Why are these two postierors so different, ?floating point precision, ?scaling issue

Hi

I’m trying to understand why with the following model cumulative_R has a much narrower posterior than cumulative_ncp, given that I would expect them to be identical.

In this model there are two rates, things that vary at rate N and things that vary at rate day;
cumulative_ncp is the sum of the variable delta varying at N.
while cumulative_R is the sum of delta (as in this cut-down version of the model delta = R) varying at day. both are then scaled to the same units.

In my test case where the sum of delta x 86400 is known to be (-)700.
The final value of cumulative_R is 697.7598-701.9972 (5-95% quantile range) while
cumulative_ncp is -689.3504-704.6502.

data {
  int<lower=0> N;
  int<lower=0> N_day;
  int<lower=0> day[N];
  real C[N];
  real kw[N];
  real B[N];
  real hm[N];
  real dhdt[N];
  real Csat[N];
  real dt;
}

parameters {
  real<lower=0> sigma;
  real<lower=0> Cb[N_day];
  real<lower=0> R[N_day];
}

transformed parameters {
  real C_hat[N-1];
  real delta[N-1];

  for(n in 1:N-1){
    delta[n] = 0 - R[day[n]];
    C_hat[n] = (exp(-(dt*(kw[n] + dhdt[n]))/hm[n]) * (dhdt[n] * (Cb[day[n]] * (exp((dt*(kw[n] + dhdt[n]))/hm[n]) - 1) + C[n]) + (delta[n]) * (exp((dt * (kw[n] + dhdt[n]))/hm[n]) - 1) + kw[n] * ( (Csat[n] * ((B[n]) + 1)) * (exp((dt * (kw[n] + dhdt[n]))/hm[n]) - 1) + C[n])))/(kw[n] + dhdt[n]);
  }
}

model {
 sigma ~ normal(0, 1);
 R ~ normal(0, 1);
 Cb ~ normal(200, 10);

 for(n in 2:N){
   C[n] ~ normal(C_hat[n-1], sigma);
 }
}

generated quantities{
  vector[N-1] cumulative_ncp;
  vector[N_day] cumulative_R;

  for(n in 1:N-1){
    cumulative_ncp[n] = (delta[day[n]]); // mmol m-2 s-1
  }
  cumulative_ncp = cumulative_sum(ncp * dt); // mmol m-2 day-1

  for(d in 1:N_day){
    cumulative_R[d] = (R[d]) * 86400; // mmol m-2 day-1
  }
  cumulative_R = cumulative_sum(cumulative_R);
}

I’m not sure I understand which quantities in the posterior you expect to be the same or why. You have two vector quantities of different lengths, cumulative_ncp and cumulative_R, but you seem to be reporting a single interval. Are you comparing the final entries cumulative_R[N_day] and cumulative_ncp[N - 1]?
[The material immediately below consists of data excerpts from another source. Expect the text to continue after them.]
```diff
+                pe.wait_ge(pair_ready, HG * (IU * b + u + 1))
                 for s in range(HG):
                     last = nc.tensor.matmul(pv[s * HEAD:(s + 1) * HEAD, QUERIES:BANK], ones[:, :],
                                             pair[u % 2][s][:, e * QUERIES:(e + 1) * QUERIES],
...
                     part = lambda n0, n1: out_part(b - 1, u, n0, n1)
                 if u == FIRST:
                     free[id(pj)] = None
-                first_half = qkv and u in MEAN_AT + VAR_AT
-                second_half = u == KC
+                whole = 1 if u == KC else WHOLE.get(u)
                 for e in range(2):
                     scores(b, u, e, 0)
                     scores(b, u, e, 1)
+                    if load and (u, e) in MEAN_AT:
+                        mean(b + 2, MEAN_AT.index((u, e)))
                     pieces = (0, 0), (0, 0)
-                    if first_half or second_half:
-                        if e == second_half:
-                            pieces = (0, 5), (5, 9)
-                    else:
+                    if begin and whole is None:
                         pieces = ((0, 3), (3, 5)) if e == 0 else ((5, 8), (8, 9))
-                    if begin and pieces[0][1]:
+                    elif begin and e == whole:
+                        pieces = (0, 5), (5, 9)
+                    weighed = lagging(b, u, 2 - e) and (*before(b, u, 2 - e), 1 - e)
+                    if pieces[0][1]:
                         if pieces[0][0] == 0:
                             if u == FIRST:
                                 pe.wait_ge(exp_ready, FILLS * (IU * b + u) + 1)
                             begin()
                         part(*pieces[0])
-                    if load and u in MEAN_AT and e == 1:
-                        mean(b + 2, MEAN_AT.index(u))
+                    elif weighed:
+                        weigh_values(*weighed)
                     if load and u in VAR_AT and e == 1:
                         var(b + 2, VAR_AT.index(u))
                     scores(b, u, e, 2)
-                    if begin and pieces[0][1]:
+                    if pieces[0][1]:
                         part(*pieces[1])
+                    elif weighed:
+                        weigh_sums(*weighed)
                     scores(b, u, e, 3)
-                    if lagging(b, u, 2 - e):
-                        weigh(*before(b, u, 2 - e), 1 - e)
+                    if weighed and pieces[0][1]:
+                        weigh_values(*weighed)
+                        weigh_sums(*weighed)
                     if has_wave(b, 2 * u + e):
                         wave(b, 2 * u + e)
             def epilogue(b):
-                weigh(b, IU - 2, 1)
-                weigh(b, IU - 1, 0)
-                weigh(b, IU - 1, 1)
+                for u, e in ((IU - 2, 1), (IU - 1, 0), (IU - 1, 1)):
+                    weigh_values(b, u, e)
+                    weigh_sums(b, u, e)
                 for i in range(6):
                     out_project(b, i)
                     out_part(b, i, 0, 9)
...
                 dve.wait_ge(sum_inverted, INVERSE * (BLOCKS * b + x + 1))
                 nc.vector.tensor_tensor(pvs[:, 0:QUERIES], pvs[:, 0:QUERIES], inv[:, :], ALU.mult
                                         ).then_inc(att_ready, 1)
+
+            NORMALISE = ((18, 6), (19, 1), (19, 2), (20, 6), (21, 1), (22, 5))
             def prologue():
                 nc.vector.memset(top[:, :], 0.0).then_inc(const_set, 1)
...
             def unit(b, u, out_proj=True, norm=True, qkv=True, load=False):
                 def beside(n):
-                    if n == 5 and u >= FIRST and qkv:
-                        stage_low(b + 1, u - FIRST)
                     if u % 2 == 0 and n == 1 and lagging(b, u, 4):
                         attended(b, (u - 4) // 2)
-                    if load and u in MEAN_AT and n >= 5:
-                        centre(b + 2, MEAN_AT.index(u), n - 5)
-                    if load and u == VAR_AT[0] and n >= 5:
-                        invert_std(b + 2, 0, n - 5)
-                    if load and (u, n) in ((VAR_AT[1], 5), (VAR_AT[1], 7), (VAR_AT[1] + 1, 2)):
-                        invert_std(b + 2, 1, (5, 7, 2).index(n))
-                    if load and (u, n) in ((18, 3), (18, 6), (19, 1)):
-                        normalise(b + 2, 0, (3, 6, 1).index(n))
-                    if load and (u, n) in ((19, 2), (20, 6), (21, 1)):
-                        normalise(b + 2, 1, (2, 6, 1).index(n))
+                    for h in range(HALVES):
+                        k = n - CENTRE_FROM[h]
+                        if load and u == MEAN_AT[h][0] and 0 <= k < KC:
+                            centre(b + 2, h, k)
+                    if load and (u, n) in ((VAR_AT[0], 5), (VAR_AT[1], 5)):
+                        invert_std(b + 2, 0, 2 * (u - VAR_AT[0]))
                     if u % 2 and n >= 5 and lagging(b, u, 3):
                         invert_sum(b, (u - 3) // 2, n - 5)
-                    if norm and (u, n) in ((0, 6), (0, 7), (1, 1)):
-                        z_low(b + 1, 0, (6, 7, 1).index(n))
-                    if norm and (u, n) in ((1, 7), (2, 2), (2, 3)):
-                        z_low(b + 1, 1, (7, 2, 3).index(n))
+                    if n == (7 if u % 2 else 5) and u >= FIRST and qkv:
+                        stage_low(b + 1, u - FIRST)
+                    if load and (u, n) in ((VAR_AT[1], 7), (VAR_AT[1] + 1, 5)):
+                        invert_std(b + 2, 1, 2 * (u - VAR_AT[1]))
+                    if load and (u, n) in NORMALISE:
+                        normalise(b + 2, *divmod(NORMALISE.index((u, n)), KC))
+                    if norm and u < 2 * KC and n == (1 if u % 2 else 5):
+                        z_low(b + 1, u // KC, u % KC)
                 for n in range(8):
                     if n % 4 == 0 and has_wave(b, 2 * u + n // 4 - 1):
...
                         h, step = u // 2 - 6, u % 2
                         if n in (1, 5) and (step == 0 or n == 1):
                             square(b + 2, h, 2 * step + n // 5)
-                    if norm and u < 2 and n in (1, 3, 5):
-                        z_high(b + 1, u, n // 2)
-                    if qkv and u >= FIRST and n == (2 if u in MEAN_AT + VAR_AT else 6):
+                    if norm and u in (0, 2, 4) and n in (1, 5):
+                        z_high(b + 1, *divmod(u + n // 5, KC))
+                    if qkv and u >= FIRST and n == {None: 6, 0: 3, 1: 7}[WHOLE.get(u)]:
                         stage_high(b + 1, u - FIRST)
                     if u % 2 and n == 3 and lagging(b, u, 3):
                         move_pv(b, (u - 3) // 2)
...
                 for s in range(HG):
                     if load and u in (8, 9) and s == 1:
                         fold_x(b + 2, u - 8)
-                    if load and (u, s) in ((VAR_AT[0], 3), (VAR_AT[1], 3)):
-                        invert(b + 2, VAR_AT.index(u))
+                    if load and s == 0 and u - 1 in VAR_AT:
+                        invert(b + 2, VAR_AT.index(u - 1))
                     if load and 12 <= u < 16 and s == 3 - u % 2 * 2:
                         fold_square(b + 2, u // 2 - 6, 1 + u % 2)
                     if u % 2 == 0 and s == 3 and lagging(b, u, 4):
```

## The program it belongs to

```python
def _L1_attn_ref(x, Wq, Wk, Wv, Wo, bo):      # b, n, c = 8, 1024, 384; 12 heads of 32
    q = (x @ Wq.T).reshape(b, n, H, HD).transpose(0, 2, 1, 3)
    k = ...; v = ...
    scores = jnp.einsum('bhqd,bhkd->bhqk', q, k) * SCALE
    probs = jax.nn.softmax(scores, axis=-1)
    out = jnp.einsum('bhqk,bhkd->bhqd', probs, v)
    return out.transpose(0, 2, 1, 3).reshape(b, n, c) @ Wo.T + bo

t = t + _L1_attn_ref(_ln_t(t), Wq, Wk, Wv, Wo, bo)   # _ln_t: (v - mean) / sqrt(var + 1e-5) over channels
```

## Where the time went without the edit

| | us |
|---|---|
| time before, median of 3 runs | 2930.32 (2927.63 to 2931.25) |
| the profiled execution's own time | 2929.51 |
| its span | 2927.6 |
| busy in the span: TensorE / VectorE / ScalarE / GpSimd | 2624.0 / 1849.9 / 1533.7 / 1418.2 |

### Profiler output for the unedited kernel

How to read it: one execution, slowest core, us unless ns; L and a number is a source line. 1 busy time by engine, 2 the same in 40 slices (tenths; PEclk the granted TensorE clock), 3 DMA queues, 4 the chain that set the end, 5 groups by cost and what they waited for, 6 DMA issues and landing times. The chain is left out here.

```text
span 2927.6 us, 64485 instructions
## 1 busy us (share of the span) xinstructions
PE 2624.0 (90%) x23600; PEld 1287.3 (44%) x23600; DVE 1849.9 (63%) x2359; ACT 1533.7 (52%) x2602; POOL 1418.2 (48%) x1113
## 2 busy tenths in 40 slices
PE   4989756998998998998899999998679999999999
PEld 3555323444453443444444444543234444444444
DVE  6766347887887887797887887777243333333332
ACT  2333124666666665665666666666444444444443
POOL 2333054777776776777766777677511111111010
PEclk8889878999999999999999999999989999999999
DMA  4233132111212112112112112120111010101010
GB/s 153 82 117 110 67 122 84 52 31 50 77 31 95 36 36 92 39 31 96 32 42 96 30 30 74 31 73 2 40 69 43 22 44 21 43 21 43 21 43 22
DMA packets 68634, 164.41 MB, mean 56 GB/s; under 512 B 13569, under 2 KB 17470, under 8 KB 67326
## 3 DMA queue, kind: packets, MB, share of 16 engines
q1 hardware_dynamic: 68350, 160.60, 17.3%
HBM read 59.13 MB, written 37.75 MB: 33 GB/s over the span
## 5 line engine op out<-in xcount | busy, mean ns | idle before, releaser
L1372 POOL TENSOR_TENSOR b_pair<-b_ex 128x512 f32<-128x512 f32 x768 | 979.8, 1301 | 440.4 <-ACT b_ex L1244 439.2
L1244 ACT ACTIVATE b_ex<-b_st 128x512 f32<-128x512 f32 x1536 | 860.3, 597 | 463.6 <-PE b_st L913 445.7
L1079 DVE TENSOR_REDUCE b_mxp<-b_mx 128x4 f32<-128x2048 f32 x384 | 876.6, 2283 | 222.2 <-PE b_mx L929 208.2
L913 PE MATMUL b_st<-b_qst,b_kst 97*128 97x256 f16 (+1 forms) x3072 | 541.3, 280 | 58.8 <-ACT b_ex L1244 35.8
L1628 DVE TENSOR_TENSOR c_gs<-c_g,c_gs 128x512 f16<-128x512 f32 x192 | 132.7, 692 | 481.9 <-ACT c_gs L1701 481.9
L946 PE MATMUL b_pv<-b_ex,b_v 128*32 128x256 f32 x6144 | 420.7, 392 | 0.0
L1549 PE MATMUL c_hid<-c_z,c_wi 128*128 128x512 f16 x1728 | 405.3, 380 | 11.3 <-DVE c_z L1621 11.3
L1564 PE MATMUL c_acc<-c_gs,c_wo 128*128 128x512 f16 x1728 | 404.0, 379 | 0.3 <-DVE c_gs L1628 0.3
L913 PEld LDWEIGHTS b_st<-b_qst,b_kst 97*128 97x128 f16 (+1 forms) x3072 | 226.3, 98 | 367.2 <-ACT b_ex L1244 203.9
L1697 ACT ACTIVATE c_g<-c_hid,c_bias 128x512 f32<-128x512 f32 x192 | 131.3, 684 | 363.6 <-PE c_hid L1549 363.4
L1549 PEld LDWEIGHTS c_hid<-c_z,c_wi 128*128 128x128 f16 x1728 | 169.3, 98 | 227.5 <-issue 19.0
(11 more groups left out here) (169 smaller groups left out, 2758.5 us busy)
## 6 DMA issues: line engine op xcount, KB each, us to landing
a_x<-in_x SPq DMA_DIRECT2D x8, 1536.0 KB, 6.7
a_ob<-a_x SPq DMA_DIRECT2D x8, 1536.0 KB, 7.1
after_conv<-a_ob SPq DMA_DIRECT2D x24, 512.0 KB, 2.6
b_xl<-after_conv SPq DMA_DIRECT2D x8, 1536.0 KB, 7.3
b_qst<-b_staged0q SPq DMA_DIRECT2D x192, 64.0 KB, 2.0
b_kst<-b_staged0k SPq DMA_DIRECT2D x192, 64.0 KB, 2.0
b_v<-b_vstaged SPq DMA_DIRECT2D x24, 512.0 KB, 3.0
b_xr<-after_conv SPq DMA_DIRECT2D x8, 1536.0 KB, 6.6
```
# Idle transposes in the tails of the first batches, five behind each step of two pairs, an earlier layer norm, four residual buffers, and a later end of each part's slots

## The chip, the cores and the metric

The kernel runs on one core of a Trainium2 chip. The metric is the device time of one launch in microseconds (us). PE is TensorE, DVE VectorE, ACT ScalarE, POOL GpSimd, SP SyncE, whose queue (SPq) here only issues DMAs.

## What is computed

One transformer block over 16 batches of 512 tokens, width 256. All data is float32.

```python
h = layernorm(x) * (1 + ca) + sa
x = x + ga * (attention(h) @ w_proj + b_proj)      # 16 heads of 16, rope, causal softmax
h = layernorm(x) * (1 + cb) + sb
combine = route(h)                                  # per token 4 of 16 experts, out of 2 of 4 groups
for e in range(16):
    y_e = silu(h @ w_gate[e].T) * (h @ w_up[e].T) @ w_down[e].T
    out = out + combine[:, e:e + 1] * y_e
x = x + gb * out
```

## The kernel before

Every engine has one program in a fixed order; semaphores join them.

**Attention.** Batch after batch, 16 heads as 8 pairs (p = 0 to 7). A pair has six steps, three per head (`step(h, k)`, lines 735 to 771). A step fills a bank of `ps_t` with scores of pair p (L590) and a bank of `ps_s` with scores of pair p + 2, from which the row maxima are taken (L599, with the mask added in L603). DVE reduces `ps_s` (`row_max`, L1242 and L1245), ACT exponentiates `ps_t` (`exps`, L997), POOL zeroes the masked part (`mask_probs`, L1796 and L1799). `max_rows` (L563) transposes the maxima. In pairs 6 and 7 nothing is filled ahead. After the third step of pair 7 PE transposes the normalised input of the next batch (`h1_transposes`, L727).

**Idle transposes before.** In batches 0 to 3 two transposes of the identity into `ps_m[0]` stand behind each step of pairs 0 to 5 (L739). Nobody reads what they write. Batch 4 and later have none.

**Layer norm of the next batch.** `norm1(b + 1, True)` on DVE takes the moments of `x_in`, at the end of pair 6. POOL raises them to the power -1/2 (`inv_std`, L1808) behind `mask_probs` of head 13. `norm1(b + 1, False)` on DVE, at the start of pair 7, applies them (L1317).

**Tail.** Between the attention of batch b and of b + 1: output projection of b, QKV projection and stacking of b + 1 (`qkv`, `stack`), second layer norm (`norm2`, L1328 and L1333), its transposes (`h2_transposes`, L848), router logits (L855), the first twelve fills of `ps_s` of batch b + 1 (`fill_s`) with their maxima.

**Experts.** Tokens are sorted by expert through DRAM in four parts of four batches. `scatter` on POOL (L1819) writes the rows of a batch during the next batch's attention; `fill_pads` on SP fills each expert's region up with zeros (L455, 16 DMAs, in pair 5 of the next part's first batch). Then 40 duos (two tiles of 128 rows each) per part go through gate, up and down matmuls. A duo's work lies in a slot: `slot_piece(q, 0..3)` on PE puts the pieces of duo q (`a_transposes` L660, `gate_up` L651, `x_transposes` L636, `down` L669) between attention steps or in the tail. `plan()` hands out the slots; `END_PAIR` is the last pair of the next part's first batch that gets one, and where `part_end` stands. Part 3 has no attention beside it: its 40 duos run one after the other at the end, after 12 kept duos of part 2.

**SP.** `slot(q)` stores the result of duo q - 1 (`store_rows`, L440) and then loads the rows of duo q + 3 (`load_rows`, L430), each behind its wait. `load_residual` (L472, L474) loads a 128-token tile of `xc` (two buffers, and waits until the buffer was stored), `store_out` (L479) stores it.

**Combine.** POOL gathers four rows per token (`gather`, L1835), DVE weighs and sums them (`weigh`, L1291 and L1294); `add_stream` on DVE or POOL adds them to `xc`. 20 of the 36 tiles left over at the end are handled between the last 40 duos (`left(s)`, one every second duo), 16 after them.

Yes, sorry, just the final values, I should have used sum rather than cumulative sum in this example.

That’s much more error than you’d expect from just floating point precision. Are you usre those two quantities you’re computing will be exactly the same?

It should be if I’d coded it correctly. But I haven’t and writing out this explanation has revealed the mistake I’d made.

N has length 336, N_day is 14 and dt is 3600.
There are 24 N for each day

so

for( n in 1:N-1){
    delta[n] = 0 - R[day[n]];
}

should be assigning the same value to delta for each 24 N. i.e. R is constant over a day.

So in the generated quantities block is where I’ve made the mistake:

for(n in 1:N-1{
    ncp[n] = delta[day[n]];
}
cumulative_ncp = cumulative_sum(ncp * dt);

This should assign delta for each n to a new variable, which then gets scaled.

Simply put, it should be:

ncp[n] = delta[n];

Thanks for your time Bob, marking this as solved.